Los excesos hicieron estragos entre los chicos que se sumaron ciegamente al credo de “sexo, drogas y rock’n roll” que profesaban sus ídolos en el escenario. Pero el barrio sobrevivió, y se puso de moda, como el movimiento contra cultural que lo elevó a las alturas, en los tiempos que para subir las escaleras al cielo había que tomar LSD y escuchar a Ravi Shankar. Hoy es uno de los paseos más pintorescos de la ciudad, donde se apiñan locales que evocan el esplendor de los dulces 60. Ni bien se pone un pie fuera del Golden Gate Park uno se da de bruces con un McDonalds gigante enfrente del que, durante el día, se reúnen varios homeless que sacuden monedas en un vaso de cartón y piden “change, change”. Unos metros más adelante está Amoeba Music, la disquería independiente más grande del mundo, que atesora más de 100 mil CDs, vinilos y DVDs, nuevos y usados, en un local de 2.200 metros cuadrados que alguna vez fue una pista de bowling.
La caminata se hace lenta, paso a paso, porque de un lado y del otro de la calle hay negocios, vidrieras, detalles que invitan a parar, a mirar y, si uno se descuida, a comprar. La decoración de los frentes, que recrean los iconos que inspiraron a la cultura hippie, es hipnótica. Como el de la casa de tatuajes Cold Steel, que en la entrada tiene llamas amarillas, rojas y plateadas hechas con pequeños trozos de espejos de colores, y una imagen de la diosa Shiva, con el collar de calaveras y todo. En la esquina con Cole St, una parada inevitable, porque el graffiti que cubre la pared lateral de la licorería de Frank’s obliga a la foto, está Earthsong, un simpático negocio que vende chucherías de todo tipo, desde imágenes de Buda, cinturones con barras y estrellas y pins multicolores con el símbolo de la paz, ideales para ponerle punto final a la búsqueda de regalos para los familiares, amigos, vecinos y compañeros de trabajo con necesidades básicas insatisfechas.

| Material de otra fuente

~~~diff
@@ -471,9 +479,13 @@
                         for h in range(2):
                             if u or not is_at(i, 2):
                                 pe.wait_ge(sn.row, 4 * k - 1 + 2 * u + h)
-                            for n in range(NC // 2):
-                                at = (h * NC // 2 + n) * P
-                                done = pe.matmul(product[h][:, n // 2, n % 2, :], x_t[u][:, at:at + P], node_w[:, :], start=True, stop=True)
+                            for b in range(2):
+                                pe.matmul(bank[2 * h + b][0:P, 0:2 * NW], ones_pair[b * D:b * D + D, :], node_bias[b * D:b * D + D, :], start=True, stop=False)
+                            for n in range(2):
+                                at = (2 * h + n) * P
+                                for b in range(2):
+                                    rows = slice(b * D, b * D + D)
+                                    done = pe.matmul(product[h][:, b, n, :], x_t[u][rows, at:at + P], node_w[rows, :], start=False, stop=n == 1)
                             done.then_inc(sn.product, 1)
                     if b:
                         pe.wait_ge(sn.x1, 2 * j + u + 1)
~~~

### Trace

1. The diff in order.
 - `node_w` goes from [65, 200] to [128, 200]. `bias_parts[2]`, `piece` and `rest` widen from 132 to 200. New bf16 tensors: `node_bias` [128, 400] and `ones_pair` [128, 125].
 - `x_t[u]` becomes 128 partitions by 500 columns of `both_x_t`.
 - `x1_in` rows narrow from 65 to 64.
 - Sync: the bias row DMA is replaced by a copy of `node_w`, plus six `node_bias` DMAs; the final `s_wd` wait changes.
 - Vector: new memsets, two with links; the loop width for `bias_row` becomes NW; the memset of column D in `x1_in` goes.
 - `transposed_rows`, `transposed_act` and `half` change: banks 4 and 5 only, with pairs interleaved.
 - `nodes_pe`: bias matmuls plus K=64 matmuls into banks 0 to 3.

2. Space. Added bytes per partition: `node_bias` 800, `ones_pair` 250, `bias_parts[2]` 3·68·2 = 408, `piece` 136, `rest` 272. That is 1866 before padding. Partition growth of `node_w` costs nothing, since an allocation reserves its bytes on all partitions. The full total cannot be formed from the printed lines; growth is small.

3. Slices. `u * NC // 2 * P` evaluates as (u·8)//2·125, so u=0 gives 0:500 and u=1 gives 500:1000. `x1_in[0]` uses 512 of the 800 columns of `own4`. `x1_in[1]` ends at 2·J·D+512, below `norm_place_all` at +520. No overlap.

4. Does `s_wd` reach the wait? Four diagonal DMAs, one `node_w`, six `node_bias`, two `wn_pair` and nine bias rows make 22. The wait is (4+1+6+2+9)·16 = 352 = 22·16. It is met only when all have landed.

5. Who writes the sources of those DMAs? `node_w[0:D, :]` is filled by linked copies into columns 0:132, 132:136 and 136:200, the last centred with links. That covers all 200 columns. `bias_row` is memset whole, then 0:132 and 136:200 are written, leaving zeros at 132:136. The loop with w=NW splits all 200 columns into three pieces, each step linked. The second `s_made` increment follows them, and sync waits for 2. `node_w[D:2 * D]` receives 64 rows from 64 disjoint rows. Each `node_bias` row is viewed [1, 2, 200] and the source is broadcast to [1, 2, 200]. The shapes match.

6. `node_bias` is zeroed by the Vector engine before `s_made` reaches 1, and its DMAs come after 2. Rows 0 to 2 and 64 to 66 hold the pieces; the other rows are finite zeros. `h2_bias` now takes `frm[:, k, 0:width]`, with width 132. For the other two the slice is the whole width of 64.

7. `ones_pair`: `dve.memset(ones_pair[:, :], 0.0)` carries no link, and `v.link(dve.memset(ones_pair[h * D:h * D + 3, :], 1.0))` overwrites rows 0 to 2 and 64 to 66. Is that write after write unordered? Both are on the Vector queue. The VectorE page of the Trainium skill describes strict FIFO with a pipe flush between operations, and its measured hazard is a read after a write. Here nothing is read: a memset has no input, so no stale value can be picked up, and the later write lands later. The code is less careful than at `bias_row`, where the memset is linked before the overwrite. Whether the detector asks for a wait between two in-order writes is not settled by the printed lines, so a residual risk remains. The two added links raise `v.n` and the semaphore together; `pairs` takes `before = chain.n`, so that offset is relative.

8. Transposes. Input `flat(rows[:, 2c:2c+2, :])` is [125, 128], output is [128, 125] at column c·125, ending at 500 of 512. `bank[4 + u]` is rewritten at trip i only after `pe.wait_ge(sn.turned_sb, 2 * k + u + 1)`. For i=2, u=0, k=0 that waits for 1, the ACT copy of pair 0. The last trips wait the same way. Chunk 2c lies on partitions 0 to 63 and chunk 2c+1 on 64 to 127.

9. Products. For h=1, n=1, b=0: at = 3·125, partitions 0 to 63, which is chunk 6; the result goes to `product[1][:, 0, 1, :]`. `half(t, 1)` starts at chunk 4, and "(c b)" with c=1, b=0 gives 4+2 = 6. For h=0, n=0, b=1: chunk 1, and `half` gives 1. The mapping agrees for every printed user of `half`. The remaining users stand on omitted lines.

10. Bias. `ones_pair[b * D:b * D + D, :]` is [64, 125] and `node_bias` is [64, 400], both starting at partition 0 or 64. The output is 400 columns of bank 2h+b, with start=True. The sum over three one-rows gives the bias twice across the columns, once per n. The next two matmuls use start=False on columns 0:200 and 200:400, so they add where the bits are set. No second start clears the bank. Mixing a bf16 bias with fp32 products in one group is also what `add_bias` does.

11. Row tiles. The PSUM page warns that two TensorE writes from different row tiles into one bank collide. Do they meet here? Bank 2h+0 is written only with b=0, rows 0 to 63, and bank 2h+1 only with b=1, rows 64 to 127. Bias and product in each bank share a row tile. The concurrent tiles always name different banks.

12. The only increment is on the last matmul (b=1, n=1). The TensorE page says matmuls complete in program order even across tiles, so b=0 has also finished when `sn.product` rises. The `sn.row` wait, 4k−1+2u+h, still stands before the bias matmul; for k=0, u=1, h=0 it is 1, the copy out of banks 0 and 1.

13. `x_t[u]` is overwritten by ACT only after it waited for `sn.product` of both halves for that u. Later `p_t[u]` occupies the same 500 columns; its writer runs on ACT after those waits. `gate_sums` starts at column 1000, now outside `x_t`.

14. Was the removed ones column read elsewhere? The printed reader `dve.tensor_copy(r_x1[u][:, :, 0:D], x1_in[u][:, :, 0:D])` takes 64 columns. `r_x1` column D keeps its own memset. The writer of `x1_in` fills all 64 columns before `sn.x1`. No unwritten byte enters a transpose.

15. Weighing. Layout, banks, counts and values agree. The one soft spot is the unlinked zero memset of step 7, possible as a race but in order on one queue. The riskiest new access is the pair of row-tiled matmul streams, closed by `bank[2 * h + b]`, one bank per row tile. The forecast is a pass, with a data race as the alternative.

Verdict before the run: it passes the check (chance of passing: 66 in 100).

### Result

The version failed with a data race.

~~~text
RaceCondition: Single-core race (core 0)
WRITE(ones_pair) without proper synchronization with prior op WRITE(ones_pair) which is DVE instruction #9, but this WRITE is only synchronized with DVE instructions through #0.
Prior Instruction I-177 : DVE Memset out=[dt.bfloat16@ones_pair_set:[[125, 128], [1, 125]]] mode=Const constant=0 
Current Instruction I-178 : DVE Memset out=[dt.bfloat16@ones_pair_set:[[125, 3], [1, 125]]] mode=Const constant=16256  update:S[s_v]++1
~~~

Media cuadra más adelante está The Red Victorian, Bed, Breakfast & Art, el coqueto hotel boutique del barrio que cuenta con 18 habitaciones, cada una decorada con un motivo distinto, que evoca los tiempos de gloria de la Era de Acuario. En la vereda de enfrente está Wasteland, una casa de ropa de diseño capaz de provocar un ataque de nervios a una adolescente loca por las compras. Zapatos, vestidos, accesorios tienen ese toque vintage que hace tan atractivo, tan tentador al “hippie chic”.
Aquí y allá hay pequeños y grandes locales que ofrecen toda clase de artículos para el cultivo y el consumo de marihuana. The Pipe Shop tiene una colección de pipas, con formas y motivos tan curiosos -venden una con la forma de la calavera de cristal de la última pelicula de Indiana Jones- que hubieran dejado de una pieza al mismísimo Popeye. The Cannabis Company es el más completo, venden cortinas con forma de hojas verdes y zapatos de tacos altos con bolsillos ocultos.
Finalmente, con los ojos rojos de tanto mirar, se llega al destino, la legendaria esquina de Haight y Ashbury, que le dio nombre al barrio. Hay que buscar el ángulo exacto para que en la foto salgan los carteles de las calles y también algo, lo que sea, que refleje el espíritu del lugar. No hay caso, por más vueltas que se den, la imagen aparece incompleta. Acaso porque lo que falta, lo que con desesperación se intenta captar, ninguna cámara lo pueda retratar.